Inclusion Criteria:

          1. Provision of fully informed consent prior to any study specific procedures.

          2. Histologically confirmed SCLC with documented MYC family (MYC, MYCN, MYCL)
             amplification or CDKN2A mutation combined with TP53 mutation.

          3. Patients must be ≥20 years of age.

          4. Small cell lung cancer that has progressed during or after first-line therapy.

               -  The 1st line regimen must have contained platinum based regimen.

               -  Refractory to first-line chemotherapy or relapse within 6 months since the last
                  dose of first-line chemotherapy

               -  If the patient correspond to sensitive relapse (relapse more than 6 months since
                  the last dose of first-line chemotherapy), she/he should get second-line
                  treatment.

          5. Previous radiotherapy is allowed.

          6. Provision of tumor sample (from either archival or fresh biopsy)

          7. Patients are willing and able to comply with the protocol for the duration of the
             study including undergoing treatment and scheduled visits and examinations.

          8. ECOG performance status 0-2

          9. Patients must have a life expectancy ≥ 3 months from proposed first dose date.
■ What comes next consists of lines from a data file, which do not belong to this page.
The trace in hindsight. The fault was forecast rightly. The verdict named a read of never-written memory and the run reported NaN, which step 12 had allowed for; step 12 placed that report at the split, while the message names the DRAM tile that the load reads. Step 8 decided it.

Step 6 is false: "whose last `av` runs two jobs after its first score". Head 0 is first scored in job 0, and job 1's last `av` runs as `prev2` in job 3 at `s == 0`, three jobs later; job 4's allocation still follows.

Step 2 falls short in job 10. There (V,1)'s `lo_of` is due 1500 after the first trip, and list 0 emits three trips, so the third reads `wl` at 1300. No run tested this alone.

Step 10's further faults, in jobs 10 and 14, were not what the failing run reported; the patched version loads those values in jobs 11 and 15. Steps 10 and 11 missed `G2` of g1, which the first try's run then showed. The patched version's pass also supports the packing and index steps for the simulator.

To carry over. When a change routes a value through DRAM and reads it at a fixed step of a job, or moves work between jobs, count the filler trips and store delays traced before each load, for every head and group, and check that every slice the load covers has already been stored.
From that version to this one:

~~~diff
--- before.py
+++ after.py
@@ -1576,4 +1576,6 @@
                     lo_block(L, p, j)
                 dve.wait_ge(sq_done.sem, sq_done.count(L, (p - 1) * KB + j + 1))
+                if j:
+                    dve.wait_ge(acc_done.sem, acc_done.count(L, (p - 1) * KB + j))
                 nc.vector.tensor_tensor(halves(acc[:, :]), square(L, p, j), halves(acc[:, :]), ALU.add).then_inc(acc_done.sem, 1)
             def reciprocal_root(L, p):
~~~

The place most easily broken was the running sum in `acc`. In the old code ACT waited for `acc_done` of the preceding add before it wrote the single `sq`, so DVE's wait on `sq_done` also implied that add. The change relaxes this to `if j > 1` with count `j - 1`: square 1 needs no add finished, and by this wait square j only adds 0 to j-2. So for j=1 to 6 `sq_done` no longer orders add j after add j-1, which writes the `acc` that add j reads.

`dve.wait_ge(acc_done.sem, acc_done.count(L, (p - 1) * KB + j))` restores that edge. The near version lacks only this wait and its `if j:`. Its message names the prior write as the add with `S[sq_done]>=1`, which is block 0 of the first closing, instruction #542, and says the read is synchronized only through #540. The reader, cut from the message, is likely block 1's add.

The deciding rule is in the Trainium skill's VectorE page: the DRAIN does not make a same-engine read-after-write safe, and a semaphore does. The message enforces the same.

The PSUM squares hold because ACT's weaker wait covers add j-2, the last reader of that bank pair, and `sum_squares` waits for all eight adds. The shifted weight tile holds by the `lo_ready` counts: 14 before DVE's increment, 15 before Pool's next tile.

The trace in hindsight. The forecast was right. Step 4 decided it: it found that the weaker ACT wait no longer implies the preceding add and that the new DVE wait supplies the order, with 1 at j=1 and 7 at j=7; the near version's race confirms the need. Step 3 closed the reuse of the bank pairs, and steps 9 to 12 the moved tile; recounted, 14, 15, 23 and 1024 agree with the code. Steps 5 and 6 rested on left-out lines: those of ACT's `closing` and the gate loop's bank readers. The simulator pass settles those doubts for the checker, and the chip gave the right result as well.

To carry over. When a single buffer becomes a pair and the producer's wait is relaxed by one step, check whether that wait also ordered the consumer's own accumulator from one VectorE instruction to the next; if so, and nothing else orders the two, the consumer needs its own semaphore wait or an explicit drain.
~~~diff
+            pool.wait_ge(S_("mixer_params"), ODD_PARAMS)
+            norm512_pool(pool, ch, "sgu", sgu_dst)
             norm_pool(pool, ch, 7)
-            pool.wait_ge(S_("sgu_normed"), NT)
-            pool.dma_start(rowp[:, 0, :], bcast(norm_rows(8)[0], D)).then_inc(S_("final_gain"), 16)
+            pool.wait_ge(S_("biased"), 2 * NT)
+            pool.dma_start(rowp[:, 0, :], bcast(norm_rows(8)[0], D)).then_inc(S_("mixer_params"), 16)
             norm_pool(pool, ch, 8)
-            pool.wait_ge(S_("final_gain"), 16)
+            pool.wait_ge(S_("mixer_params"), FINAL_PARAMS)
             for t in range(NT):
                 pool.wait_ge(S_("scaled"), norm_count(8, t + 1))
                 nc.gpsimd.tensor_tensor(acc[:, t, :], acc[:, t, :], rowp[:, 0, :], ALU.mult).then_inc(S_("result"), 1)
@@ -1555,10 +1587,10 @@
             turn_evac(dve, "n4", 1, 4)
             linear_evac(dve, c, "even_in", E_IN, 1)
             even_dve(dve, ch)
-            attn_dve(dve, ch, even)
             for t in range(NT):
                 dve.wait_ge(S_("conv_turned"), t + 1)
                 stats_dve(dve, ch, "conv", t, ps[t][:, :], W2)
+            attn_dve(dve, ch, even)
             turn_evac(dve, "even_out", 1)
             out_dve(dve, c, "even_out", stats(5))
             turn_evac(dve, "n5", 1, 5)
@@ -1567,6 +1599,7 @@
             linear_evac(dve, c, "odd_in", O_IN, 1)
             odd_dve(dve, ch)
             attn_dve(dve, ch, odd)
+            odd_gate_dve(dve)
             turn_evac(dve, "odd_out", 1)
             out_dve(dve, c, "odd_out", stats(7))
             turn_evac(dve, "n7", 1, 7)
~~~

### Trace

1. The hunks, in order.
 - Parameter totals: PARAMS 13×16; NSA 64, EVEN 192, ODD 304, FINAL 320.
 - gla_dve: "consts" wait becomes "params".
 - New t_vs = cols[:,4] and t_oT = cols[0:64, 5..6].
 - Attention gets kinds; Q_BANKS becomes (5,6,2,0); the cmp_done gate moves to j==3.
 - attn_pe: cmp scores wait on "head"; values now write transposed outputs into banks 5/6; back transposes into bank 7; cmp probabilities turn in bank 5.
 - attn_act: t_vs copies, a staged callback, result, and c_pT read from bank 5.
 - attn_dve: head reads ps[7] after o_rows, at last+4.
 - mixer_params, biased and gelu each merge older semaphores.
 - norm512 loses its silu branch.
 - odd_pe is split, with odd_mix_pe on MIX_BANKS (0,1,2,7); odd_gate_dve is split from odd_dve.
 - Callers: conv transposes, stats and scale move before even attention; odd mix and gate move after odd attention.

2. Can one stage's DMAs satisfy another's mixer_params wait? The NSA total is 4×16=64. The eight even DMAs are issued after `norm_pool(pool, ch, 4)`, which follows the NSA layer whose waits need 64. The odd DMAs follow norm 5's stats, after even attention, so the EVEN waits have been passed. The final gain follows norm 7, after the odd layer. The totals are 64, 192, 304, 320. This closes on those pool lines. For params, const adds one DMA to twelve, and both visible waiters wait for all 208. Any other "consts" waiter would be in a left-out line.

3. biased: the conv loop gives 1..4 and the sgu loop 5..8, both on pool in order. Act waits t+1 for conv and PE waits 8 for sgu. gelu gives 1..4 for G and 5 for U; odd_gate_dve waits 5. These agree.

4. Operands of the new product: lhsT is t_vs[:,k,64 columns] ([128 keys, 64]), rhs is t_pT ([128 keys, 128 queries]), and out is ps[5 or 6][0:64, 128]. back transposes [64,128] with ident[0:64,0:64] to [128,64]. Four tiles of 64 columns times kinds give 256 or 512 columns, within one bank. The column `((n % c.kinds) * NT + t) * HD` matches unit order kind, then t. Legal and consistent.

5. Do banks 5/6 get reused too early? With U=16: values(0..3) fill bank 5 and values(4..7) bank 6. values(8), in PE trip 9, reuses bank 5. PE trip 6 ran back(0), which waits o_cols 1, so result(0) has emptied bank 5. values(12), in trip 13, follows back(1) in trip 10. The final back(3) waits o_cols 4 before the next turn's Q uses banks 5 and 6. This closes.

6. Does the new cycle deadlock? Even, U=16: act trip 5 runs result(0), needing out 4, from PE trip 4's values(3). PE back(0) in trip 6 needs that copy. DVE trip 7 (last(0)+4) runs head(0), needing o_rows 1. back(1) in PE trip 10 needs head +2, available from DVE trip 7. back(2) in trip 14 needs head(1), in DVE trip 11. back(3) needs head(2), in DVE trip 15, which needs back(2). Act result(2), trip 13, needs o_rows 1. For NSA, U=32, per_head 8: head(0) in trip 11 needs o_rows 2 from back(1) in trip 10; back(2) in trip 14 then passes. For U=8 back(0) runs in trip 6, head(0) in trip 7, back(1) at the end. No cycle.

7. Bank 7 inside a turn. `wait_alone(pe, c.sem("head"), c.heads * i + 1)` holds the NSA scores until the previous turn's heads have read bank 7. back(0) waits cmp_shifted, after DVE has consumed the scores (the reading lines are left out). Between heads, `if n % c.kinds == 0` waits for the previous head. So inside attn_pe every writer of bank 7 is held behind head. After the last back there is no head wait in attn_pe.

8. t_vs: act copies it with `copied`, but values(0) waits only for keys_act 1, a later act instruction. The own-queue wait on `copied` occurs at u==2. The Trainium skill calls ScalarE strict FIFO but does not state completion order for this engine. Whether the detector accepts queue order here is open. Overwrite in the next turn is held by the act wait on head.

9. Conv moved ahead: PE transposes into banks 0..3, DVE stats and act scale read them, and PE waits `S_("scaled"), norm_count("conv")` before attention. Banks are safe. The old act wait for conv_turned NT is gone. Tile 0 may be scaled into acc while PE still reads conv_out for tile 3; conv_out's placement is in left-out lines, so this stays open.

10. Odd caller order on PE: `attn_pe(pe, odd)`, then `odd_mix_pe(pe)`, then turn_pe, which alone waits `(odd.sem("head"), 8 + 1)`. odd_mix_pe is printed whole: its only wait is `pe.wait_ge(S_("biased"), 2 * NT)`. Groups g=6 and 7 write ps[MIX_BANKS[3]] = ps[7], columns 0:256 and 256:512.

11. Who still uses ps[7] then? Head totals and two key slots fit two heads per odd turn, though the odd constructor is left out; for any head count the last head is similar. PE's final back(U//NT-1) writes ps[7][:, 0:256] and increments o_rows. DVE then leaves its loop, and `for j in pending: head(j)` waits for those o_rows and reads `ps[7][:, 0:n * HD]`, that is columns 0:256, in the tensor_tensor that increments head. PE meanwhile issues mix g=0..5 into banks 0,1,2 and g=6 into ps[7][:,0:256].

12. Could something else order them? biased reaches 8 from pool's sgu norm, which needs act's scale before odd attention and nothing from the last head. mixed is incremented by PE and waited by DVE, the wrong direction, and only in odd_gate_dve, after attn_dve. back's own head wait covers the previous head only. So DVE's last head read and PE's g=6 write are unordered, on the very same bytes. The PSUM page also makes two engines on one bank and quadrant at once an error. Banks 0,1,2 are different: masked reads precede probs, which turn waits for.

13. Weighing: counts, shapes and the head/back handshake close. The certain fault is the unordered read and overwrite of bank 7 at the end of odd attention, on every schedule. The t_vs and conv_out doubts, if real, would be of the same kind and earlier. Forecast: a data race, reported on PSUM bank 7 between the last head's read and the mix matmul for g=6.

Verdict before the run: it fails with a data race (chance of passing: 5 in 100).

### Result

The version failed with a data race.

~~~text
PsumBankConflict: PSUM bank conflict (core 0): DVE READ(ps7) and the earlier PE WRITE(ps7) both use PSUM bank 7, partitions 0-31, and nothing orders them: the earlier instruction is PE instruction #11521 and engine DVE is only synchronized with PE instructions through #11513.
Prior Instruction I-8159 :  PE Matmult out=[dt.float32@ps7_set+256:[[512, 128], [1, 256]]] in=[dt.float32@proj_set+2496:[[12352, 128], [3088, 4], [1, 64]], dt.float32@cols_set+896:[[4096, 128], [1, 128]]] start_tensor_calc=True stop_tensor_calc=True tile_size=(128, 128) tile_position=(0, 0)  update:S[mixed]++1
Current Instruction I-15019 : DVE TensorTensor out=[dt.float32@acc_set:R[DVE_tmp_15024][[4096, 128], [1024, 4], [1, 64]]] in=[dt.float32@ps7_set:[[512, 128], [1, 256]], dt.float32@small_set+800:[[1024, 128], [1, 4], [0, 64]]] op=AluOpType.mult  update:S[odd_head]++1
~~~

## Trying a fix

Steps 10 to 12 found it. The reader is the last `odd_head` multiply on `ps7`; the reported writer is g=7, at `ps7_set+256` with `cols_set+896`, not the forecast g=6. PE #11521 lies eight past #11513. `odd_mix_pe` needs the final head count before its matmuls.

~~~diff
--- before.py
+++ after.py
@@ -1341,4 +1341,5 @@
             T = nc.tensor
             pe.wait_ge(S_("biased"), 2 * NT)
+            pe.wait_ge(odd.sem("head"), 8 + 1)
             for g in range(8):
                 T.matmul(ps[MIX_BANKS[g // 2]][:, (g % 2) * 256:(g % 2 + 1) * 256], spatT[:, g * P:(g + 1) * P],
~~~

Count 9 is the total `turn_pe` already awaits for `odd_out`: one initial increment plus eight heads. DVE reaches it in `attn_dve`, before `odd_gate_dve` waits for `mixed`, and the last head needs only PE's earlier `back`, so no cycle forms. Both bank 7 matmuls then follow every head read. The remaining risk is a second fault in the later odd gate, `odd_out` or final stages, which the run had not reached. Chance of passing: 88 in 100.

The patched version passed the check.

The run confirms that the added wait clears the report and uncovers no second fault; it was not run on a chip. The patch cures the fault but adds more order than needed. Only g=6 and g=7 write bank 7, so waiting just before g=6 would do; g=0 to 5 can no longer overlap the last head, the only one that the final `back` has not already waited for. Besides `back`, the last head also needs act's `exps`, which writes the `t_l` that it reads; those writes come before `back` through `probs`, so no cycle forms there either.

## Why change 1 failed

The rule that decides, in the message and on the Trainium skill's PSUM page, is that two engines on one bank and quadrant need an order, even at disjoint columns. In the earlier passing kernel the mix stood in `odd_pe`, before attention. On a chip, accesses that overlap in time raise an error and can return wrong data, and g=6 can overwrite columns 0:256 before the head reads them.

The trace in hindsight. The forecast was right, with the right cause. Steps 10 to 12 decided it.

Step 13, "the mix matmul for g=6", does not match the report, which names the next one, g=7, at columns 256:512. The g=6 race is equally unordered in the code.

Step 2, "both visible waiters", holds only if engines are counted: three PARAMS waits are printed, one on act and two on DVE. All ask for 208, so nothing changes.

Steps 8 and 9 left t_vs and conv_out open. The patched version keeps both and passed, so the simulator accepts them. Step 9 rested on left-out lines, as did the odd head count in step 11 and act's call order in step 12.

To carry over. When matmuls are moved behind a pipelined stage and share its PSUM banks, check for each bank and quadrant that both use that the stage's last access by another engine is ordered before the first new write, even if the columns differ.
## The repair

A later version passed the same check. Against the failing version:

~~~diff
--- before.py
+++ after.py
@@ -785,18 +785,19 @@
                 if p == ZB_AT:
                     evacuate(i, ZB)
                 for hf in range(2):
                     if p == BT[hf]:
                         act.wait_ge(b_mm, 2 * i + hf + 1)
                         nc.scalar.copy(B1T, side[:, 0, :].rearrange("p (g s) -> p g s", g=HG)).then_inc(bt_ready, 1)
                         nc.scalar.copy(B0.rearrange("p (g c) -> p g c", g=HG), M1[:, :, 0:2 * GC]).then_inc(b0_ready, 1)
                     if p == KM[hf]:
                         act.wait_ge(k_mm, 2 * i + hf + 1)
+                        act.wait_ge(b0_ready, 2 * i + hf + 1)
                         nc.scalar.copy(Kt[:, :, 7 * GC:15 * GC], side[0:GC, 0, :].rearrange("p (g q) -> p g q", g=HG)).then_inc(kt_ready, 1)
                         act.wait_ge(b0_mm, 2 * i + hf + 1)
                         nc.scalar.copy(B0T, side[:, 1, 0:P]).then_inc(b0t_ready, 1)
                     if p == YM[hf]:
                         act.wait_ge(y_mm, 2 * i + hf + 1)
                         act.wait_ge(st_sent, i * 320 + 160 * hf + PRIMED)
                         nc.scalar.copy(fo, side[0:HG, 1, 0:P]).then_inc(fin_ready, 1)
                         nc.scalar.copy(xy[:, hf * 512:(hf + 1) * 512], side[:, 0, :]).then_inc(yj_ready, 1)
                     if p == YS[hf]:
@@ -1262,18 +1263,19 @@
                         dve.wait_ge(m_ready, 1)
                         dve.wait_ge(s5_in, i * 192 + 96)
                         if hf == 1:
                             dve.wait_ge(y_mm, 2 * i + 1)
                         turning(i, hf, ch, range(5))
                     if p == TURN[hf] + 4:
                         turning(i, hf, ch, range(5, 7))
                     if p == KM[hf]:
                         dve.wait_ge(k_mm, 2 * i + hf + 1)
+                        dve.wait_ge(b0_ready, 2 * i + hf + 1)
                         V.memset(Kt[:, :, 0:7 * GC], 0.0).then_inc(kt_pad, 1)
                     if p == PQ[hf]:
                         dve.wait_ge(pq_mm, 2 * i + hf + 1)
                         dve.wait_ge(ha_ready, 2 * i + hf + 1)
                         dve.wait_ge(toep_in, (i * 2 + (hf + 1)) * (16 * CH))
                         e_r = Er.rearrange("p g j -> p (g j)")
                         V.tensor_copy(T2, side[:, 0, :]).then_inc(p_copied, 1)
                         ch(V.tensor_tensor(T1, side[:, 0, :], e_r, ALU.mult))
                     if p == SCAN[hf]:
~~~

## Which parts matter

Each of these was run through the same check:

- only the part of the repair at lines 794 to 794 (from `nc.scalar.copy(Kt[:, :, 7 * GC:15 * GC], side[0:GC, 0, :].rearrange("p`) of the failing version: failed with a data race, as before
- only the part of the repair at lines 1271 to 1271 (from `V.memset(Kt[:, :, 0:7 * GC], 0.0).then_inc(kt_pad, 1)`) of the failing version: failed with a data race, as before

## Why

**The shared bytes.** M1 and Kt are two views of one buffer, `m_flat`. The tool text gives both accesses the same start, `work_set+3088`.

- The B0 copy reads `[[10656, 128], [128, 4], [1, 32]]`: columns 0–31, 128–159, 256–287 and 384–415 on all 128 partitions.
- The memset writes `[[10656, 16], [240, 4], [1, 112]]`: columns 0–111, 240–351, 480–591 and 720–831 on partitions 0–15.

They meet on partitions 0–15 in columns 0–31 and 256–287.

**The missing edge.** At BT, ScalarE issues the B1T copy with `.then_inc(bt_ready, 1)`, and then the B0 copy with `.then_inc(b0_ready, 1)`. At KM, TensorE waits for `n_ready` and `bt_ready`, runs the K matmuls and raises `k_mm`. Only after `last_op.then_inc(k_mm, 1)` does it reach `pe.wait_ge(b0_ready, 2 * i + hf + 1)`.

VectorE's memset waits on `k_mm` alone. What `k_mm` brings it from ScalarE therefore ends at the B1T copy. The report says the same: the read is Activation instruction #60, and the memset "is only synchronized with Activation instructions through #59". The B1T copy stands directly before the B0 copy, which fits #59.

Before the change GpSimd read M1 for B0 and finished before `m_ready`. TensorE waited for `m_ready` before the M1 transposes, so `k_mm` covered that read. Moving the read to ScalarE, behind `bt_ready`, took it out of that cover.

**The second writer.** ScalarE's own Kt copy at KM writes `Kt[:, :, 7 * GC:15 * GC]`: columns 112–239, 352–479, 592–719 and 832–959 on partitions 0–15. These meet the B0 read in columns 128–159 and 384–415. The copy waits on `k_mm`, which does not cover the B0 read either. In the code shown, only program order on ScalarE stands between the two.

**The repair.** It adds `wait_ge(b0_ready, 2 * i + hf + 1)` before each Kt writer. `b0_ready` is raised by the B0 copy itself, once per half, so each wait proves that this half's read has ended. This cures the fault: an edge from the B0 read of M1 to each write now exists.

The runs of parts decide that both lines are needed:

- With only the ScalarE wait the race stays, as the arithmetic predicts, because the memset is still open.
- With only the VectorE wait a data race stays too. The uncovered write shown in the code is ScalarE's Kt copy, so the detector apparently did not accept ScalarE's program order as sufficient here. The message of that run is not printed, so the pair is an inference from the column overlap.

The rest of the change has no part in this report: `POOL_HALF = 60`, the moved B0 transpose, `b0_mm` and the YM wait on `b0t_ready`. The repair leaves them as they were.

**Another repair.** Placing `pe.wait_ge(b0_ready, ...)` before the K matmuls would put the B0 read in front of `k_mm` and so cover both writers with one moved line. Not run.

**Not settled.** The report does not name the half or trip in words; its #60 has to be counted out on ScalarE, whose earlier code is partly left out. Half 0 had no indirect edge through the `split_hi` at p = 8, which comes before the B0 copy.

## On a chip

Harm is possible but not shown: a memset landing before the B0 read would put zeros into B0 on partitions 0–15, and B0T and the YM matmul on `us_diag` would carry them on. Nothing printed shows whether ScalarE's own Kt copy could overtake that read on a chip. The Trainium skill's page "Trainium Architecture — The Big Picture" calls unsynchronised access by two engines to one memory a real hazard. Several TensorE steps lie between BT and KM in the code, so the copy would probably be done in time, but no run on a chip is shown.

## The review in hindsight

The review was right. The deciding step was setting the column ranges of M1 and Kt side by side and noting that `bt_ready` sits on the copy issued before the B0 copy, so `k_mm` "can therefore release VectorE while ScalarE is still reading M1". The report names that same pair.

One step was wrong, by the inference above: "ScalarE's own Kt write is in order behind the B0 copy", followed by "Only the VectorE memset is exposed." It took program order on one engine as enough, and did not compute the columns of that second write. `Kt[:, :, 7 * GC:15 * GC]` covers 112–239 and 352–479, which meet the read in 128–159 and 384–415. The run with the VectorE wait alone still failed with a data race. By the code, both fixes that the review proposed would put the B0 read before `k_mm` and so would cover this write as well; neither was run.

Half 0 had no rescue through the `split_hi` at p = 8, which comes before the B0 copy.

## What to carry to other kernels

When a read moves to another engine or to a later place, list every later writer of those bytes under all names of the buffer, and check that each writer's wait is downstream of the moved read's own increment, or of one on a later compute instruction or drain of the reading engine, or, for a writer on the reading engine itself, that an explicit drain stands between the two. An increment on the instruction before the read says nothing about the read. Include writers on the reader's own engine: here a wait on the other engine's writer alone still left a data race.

         10. Patients must have acceptable bone marrow, liver and renal function measured within 14
             days prior to administration of study treatment as defined below:

               -  Haemoglobin ≥9.0 g/dL

               -  Absolute neutrophil count (ANC) ≥ 1.5 x 109/L

               -  White blood cells (WBC) > 3 x 109/L

               -  Platelet count ≥100 x 109/L

               -  Total bilirubin ≤ 1.5 x institutional upper limit of normal (ULN)

               -  AST (SGOT)/ALT (SGPT) ≤ 2.5 x institutional upper limit of normal unless liver
                  metastases are present in which case it must be ≤ 5x ULN

               -  Serum creatinine ≤1.5 x institutional ULN and a calculated creatinine clearance
                  (CrCl) ≥45 mL/min by the Cockcroft-gault method:

             CrCl = (140-age) x (weight/kg) x (0.85 if female)

         11. At least one measurable lesion that can be accurately assessed by imaging or physical
             examination at baseline and follow up visits.

         12. Negative urine or serum pregnancy test within 28 days of study treatment, confirmed
             prior to treatment on day 1, if woman of childbearing potential

         13. Female patients who are not of childbearing potential and fertile female patients of
             childbearing potential who agree to use adequate contraceptive measures, who are not
             breastfeeding.

         14. Fertile male patients willing to use at least one medically acceptable form of birth
             control, and must not donate sperm, for the duration of the study, and for 2 weeks
             after treatment stops

        Exclusion Criteria:

          1. More than two prior chemotherapy regimen for the treatment of small cell lung cancer

          2. Any previous treatment with P53 inhibitors (small molecules)

          3. Patients with second primary cancer, except: adequately treated non-melanoma skin
             cancer, curatively treated in-situ cancer of the cervix, or other solid tumours
             curatively treated with no evidence of disease for >2 years.

          4. Patients unable to swallow orally administered medication.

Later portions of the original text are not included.